_Work item_
Count how many lines below contain the word "them", then give that number alone.

*** Block opens ***

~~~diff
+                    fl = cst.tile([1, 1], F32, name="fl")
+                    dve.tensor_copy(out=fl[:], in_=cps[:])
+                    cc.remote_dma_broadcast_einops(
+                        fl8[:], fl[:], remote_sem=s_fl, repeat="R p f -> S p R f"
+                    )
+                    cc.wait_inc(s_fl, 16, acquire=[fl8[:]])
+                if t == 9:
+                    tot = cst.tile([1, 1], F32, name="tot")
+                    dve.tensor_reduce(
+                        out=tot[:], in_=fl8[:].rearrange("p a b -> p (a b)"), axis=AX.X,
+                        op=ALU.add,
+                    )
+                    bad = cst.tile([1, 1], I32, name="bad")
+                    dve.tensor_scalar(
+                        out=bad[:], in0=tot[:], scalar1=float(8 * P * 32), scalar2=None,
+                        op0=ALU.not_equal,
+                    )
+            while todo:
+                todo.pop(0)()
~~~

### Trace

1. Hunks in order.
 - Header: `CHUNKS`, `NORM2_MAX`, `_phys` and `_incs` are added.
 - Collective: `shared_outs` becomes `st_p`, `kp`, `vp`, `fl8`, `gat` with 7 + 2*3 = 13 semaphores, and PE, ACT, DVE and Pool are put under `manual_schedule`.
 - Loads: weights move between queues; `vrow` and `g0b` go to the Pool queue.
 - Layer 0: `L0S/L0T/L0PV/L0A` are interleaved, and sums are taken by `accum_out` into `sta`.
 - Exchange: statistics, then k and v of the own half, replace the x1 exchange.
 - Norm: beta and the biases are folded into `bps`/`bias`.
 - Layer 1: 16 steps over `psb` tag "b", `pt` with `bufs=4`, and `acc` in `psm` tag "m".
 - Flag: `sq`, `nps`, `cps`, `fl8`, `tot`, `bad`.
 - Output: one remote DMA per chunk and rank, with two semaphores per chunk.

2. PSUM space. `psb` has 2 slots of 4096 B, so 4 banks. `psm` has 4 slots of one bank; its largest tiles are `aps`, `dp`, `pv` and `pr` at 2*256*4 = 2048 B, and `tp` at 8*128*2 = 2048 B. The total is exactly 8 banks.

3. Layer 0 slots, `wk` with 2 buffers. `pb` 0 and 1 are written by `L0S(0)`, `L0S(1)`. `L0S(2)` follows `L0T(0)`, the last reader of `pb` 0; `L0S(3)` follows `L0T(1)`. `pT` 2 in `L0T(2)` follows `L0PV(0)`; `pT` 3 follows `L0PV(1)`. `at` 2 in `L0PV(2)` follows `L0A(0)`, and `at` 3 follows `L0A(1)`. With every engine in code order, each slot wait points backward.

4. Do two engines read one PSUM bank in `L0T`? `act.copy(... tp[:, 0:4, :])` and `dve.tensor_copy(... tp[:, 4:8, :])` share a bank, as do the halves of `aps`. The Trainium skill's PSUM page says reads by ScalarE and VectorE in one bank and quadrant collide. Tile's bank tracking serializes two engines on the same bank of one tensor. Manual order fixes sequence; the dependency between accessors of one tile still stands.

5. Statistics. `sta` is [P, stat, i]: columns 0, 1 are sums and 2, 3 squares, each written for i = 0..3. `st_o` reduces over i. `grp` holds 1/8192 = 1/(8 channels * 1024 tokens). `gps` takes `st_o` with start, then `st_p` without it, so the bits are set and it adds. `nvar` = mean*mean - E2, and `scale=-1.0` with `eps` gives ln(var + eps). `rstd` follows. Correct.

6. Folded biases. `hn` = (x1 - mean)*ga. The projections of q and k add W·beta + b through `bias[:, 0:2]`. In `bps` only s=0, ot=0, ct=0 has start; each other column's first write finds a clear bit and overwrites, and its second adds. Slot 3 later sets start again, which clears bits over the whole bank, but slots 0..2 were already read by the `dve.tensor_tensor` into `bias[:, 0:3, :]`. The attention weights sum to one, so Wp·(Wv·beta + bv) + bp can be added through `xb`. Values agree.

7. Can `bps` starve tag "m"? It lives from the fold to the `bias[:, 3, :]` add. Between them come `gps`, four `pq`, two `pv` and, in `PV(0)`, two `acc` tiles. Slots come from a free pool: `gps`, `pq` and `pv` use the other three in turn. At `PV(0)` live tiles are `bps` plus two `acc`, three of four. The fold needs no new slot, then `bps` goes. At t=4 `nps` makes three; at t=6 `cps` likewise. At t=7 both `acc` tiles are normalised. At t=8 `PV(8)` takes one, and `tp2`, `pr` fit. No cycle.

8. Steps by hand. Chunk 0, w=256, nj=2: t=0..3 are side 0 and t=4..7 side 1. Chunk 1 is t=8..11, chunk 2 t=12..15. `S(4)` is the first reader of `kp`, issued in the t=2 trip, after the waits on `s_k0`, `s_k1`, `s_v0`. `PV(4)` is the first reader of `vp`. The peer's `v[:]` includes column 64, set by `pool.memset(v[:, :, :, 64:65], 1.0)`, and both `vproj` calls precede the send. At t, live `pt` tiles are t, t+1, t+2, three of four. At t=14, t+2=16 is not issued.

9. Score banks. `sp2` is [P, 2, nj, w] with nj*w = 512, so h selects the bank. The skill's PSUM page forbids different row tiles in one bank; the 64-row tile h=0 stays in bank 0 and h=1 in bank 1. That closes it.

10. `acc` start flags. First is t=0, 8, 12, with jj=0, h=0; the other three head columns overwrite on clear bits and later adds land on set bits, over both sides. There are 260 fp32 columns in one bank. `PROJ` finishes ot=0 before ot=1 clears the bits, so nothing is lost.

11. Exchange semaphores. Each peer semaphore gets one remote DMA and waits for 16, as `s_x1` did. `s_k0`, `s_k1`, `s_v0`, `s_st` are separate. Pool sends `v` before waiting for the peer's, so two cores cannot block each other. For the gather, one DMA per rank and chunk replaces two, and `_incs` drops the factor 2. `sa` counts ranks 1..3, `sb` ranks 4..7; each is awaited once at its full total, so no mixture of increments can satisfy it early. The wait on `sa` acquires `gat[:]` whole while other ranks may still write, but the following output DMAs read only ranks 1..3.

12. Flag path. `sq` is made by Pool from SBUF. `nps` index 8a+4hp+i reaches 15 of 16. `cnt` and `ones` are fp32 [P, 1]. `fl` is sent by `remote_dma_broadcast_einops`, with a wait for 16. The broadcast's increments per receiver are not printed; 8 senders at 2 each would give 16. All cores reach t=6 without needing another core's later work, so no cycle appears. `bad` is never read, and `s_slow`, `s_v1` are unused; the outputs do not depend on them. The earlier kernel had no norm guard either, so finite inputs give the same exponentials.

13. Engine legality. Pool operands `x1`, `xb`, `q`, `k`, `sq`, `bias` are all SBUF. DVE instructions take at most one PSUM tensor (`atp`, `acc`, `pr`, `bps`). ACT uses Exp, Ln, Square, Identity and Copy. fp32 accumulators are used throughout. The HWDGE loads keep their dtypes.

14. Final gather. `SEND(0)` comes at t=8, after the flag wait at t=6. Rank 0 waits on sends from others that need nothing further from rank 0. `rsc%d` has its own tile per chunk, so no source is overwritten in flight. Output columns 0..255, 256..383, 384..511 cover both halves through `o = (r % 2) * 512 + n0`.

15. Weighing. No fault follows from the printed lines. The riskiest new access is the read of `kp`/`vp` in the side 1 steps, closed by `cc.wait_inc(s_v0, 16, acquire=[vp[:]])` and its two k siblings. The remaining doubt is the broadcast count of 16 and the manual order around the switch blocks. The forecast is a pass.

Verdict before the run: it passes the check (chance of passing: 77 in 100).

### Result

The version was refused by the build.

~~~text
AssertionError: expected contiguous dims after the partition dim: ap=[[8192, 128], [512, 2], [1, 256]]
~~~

*** Block closes ***

_Your response_
2